Even if the clinician has only the best of intentions, if something goes wrong, there will be allegations that there were nontherapeutic motivations involved.

5. Fiction!

Not all clinicians are covered entities under HIPAA. Covered entities are only those healthcare providers who do specific transactions electronically with health plans. The most frequent electronic transaction done with health plans is the electronic transmissions of claims forms for payment, whether by the provider or by a billing service on behalf of the clinician. There are several other transactions, such as checking on referrals and preauthorizations, that, if done electronically with a health plan, make a provider covered under HIPAA, meaning they must comply with HIPAA. The government has a decision tool available here to help you determine if you are a covered entity. However, keep in mind that there are additional confidentiality laws, such as state confidentiality law, that must be complied with even if you are not a covered entity under HIPAA.

6. Fiction! 

When you learn that your patient is being sought by law enforcement, the correct next step is to contact your risk manager or professional liability insurer. The exceptions to patient confidentiality are very limited. It is possible in this case that you could be contacted by law enforcement, as well as the media. Do not speak to the media, and do not assume that law enforcement is entitled to any patient information, regardless of what the investigators may say. For more information on this, see our article “When Your Patient Makes the News.” 

7. Fiction!

We often face reluctance from clinicians when we discuss terminating with a patient who has been nonadherent with the treatment plan. If the patient will not agree to the treatment plan and will not let you provide treatment that meets the standard of care, that generally is not a treatment relationship you can stay in. Substandard care, in terms of liability, is not better than no treatment.

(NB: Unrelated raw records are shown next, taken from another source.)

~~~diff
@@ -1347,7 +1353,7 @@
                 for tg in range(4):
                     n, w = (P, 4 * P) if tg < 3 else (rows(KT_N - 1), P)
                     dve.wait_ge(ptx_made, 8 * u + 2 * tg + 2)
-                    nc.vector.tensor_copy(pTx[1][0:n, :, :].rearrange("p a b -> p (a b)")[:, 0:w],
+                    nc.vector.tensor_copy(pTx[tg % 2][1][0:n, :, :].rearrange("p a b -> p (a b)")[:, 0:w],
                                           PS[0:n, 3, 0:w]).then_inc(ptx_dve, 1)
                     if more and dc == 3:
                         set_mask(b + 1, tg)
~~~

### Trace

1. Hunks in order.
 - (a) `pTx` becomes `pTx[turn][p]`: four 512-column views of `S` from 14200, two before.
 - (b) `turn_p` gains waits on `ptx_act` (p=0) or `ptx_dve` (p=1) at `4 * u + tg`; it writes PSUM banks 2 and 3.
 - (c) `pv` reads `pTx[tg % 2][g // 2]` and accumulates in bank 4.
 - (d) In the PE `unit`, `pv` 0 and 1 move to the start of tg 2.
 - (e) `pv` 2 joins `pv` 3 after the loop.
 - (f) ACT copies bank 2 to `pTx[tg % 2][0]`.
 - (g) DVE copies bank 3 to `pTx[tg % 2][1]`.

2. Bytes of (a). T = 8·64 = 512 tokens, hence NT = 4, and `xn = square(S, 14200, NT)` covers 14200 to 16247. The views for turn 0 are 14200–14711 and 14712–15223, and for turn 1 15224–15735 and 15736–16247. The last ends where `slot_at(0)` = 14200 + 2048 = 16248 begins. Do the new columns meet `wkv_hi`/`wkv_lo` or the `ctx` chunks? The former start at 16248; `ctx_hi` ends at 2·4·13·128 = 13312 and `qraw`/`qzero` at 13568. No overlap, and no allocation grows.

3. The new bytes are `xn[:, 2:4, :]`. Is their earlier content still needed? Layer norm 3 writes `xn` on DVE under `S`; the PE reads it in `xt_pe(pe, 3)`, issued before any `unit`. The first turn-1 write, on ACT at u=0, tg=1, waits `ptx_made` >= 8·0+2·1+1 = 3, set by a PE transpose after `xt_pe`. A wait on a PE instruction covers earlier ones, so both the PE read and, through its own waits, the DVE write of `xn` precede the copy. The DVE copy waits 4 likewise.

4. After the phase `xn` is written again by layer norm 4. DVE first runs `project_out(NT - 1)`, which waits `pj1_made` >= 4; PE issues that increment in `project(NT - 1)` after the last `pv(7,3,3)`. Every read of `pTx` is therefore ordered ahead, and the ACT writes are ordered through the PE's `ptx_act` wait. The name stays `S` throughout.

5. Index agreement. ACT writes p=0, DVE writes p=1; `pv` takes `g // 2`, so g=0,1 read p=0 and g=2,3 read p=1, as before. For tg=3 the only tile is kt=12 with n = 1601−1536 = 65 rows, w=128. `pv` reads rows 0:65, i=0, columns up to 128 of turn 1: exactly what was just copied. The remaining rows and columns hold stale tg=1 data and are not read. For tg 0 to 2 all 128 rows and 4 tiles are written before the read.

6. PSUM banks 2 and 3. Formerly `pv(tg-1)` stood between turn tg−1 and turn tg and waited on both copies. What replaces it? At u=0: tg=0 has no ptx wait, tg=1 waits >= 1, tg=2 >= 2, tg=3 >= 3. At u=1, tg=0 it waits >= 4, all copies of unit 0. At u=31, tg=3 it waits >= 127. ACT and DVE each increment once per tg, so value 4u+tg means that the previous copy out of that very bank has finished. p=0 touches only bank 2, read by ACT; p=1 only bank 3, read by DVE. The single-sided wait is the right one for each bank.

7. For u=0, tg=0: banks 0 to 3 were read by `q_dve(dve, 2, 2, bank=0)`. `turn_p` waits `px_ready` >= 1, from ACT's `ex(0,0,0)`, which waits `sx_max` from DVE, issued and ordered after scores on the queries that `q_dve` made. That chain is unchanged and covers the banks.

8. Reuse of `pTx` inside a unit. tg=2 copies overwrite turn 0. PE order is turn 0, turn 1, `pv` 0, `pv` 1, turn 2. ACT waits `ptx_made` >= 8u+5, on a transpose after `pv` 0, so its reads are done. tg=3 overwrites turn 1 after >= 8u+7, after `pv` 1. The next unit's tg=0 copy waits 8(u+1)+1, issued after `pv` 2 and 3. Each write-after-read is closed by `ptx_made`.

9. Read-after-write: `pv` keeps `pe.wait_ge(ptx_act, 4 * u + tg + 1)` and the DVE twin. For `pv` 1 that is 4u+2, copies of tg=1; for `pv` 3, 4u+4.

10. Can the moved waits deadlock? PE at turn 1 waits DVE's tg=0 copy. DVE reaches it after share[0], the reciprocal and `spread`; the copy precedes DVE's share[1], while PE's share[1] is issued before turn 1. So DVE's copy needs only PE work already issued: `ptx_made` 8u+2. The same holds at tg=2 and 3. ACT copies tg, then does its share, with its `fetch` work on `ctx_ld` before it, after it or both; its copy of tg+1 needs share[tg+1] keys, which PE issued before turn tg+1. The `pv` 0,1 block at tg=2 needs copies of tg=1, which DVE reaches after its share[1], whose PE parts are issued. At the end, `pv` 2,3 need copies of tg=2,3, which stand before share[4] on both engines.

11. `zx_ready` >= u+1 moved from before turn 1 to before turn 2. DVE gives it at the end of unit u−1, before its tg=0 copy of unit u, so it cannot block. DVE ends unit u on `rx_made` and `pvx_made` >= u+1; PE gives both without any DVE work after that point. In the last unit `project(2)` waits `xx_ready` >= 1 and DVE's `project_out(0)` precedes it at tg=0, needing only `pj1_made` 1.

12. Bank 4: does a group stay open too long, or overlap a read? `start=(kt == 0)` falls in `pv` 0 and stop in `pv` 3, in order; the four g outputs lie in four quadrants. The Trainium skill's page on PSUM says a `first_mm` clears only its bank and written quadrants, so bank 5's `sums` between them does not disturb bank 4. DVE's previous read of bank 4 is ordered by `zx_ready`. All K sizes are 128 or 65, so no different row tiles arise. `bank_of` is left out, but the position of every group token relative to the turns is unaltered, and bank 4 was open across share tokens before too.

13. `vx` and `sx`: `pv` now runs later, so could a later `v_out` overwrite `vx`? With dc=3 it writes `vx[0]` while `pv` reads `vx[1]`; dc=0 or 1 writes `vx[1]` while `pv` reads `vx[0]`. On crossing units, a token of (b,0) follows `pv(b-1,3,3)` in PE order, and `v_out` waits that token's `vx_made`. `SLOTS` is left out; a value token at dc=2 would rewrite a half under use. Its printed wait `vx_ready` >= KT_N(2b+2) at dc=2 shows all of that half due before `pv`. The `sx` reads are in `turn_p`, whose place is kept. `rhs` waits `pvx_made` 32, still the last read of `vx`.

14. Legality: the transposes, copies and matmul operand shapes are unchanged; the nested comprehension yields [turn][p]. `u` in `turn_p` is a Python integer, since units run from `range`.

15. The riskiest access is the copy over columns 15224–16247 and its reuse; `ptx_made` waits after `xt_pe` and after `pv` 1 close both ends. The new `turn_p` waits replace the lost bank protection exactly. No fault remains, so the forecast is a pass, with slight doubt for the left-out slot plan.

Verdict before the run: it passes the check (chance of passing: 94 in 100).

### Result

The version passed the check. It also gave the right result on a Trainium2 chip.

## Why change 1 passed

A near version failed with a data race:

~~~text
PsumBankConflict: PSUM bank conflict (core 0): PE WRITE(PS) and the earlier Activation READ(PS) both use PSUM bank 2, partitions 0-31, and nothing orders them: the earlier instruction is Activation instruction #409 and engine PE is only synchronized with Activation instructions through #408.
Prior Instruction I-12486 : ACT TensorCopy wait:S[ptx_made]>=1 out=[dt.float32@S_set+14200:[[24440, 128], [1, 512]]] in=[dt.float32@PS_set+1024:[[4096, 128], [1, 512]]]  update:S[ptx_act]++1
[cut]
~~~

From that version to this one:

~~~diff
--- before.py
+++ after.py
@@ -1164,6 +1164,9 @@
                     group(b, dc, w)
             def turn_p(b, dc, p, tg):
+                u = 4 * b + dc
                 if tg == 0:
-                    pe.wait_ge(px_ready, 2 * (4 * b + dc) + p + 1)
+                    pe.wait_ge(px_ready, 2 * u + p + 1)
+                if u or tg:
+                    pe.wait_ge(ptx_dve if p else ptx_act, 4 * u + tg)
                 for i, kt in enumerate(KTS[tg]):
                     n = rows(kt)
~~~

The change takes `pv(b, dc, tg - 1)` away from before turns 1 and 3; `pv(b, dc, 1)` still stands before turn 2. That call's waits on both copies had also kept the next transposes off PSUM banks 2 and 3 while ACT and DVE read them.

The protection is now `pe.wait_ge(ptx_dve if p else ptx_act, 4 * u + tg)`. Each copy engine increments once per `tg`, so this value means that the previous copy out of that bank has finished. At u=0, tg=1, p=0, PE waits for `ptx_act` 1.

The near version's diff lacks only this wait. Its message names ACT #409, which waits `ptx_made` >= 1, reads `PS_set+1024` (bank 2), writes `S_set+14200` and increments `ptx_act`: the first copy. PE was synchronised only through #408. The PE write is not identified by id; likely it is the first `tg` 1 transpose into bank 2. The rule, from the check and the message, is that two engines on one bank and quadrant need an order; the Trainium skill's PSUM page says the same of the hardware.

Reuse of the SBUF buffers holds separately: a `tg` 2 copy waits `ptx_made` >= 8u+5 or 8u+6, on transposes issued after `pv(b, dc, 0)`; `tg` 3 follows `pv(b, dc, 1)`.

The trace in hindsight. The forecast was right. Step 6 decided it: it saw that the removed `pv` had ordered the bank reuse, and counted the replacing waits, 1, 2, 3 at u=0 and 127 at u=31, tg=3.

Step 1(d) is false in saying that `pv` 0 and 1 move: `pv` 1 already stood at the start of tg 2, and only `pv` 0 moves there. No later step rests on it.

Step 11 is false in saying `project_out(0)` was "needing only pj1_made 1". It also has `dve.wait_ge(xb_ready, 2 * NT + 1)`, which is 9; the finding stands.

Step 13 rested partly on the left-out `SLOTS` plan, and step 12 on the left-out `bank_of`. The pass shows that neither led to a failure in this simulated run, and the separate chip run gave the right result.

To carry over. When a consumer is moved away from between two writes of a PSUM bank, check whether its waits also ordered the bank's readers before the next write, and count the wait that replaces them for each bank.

Before terminating the treatment relationship, you may want to consider the cause(s) of nonadherence; for more information, see our article.

8. Fiction!

There is no requirement for subsequent in-person visits in the Ryan Haight Act. The only in-person visit requirement is before prescribing the controlled substance. However, subsequent in-person visits may be clinically necessary or legally required under state law. For more information, see our new resource “Five Things to Know about the Ryan Haight Act.” 

9. Fiction!

While clinical practice guidelines can definitely be used to determine the applicable standard of care, the same is not true of utilization guidelines from payers. Clinical practice guidelines are authoritative guidelines and are developed by professional organizations, such as the American Physicians Association (APA) and the American Academy of Child and Adolescent Psychiatry (AACAP). Also, following the guidelines does not necessarily mean there is no negligence. The reverse is also true; not following the guidelines does not automatically mean there is negligence. Guidelines are just one of many factors that can be used to determine the applicable standard of care. Your professional judgment is always determinative. If you decide to deviate from an authoritative guideline, your reasoning for that determination should be documented. For our resource on the standard of care, visit our article here. 

10. Fiction! 

Psychiatrists are more likely to have an administrative action brought against them than a claim or lawsuit continued in 2020. Based on our program’s data, 60 percent of all incoming actions in 2020 were administrative actions, versus 40 percent that were claims and lawsuits. 

Psychiatry is a regulated profession, with many federal and state agencies as regulators. While the vast majority of these administrative actions were brought by state licensing boards, other relevant agencies include the Department of Health and Human Services (enforces HIPAA) and the Drug Enforcement Agencies.